Lest it go unsaid, I may find parts of the 2nd Ammendment to be rather distasteful but I’d never even imply that it wasn’t affirmed in the same process as the rest of the fine document.

Really? Well, then, I hereby declare the Constitution of the United States of America and every election ever held null and void. Anarchy, I tells ya! Woo! I’m gonna go out and shoot my guns in the air to celebrate! The sheriff can’t arrest me, because by your reasoning he’s not the sheriff!

I like your ideas and would like to subscribe to your newsletter.

That’s an inevitability. There are winners, and there are losers. The losers can be 50% minus one voter. Would you say that their interests are represented by the candidate they voted against?

Democracy does not and cannot serve all interests equally. Someone is always left out. There is simply no way around that point. The only way to ensure that the interests of others are represented in all cases is by amending the Constitution.

… or by eliminating the Electoral College… but that’s ANOTHER rant. :slight_smile:

If I’m not mistaken, this gauntlet has not been picked up yet.
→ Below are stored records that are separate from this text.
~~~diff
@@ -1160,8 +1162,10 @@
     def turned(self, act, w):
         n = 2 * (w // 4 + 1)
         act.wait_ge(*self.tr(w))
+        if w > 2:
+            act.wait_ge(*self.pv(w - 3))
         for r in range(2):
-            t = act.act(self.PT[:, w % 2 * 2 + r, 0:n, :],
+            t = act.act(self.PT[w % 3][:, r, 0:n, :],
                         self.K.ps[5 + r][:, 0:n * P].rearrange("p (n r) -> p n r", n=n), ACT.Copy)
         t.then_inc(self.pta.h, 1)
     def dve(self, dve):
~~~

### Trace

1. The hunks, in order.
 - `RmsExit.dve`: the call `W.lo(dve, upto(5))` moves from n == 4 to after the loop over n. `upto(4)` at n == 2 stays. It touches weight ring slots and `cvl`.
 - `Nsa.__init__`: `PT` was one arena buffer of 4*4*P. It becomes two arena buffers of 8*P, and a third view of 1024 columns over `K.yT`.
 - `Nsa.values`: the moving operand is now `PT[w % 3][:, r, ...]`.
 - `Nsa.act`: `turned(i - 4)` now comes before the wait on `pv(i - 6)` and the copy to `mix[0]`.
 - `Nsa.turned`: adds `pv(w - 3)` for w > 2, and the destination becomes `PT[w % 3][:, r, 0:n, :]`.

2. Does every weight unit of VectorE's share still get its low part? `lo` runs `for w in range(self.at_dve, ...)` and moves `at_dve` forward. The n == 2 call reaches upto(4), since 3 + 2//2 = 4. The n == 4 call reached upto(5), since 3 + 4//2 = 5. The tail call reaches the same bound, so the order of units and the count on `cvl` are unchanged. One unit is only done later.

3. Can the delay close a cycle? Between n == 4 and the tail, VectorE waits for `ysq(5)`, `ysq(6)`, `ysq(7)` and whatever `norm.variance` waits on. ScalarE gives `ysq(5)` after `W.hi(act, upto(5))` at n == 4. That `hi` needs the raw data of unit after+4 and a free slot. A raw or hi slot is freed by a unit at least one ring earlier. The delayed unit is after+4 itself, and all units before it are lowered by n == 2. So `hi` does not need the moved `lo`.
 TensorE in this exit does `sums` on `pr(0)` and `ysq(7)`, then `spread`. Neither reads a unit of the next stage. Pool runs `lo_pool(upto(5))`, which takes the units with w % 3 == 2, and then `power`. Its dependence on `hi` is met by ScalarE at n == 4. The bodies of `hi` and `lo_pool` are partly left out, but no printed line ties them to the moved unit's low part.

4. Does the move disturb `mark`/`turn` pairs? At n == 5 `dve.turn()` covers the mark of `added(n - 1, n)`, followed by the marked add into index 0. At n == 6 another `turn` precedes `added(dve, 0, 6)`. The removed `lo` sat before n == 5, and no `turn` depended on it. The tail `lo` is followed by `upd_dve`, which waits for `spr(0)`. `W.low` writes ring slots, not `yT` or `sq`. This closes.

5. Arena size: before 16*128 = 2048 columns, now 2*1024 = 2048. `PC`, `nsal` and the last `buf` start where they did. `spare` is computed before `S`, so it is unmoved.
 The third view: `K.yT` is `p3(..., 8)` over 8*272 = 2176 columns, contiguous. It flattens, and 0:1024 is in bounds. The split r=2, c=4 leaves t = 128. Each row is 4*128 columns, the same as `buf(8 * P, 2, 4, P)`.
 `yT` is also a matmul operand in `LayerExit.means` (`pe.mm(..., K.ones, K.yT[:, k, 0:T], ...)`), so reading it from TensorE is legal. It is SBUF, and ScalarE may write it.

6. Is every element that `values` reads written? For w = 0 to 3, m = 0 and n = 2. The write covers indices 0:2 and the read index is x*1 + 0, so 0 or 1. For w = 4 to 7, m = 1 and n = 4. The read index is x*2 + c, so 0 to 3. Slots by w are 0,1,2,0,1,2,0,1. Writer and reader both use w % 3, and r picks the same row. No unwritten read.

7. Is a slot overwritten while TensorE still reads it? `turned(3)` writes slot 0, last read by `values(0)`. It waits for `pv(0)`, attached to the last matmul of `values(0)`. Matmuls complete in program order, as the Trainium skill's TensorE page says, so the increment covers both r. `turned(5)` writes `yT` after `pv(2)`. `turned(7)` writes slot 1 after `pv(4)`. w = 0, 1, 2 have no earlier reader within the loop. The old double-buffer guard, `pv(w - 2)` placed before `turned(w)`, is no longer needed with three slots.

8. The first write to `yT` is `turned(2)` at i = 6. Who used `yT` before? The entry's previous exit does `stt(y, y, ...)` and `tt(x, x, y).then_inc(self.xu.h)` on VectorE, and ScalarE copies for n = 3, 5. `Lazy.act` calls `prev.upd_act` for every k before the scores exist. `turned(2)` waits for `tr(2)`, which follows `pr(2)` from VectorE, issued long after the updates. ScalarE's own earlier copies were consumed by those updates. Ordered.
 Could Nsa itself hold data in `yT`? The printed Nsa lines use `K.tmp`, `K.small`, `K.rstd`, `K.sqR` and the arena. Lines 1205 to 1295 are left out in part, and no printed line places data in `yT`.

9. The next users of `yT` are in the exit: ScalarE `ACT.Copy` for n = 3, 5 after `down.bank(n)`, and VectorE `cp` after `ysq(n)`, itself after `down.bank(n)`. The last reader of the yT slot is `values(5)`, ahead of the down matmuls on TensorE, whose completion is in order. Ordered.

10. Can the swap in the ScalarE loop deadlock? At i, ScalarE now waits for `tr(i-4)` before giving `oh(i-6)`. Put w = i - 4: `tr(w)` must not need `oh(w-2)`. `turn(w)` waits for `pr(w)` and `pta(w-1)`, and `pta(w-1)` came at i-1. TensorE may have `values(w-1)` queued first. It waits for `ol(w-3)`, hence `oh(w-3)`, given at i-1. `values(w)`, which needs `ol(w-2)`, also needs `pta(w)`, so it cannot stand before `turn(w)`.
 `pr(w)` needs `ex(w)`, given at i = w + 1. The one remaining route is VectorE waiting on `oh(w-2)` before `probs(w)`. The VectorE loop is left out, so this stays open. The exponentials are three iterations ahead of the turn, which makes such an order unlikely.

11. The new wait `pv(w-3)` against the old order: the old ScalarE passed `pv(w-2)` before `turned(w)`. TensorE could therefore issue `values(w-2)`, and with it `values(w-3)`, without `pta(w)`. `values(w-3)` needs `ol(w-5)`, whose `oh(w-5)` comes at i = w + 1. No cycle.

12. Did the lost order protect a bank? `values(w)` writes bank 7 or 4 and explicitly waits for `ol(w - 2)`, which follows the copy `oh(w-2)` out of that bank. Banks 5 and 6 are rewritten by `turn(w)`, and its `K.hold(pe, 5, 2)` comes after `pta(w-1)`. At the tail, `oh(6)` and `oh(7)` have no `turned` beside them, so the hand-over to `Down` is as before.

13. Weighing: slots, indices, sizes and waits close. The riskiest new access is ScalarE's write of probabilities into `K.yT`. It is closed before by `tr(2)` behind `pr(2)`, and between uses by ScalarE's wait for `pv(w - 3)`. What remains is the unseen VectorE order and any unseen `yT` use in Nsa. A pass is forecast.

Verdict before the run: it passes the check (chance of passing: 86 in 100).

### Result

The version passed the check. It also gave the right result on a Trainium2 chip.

Someone, some brave anti-gun soul, please give us this definition!

Yeah. Such that once that definition is rendered, it may be changed to suit the response du jour. :rolleyes:

It was such a little gauntlette, and we didn’t want to embarrass you.

Yes, I would have been terribly embarrassed by you attempting to answer the challenge of another poster. C’mon, please - tell us which weapons you consider to be “assault weapons”, why they should be banned, and how those are different from other weapons.

Could an anti-gun-nut please use the phrase “15-round clip” in order to prompt the obligatory magazine-versus-clip correction? I love that one.

There’s no reason you couldn’t have a 15-round clip. I’ve got a bunch of 10-round clips, I don’t see why they couldn’t make one a bit longer. :slight_smile:

Even if you do that, the basic premise of democracy (even representative democracy) is “the majority rules.”

Your state governor, he can have 50% of the popular vote and his opponent can have 49% of the popular vote, at the end of the day, the guy with 50% is governor and he may enact tons of policies that the 49% are as opposed to as anything they’ve ever been opposed to in their lives. That’s a fundamental truth of democracy and would, of course, even happen if we elected our President’s directly (as we already do our Senators, Representatives, and virtually all major State-level elected officials of which I’m aware.)

*Preach it, *Sister!

Look- some dudes have “gunaphobia”, others are “gun-nuts”. Neither are fully sane. :stuck_out_tongue: (Sorry dudes, maybe “not fully rational” might be better if it make you feel better :smiley: .) In any thread where guns are even mentioned in passing, there will be posts by both sides, and you really can’t tell one side it is OK to post here, but not the other.

(Myself, I am one of the few in the middle. Show me a gun law that actually significanty reduces violent crime, and I am for it. So far, I haven’t seen many.)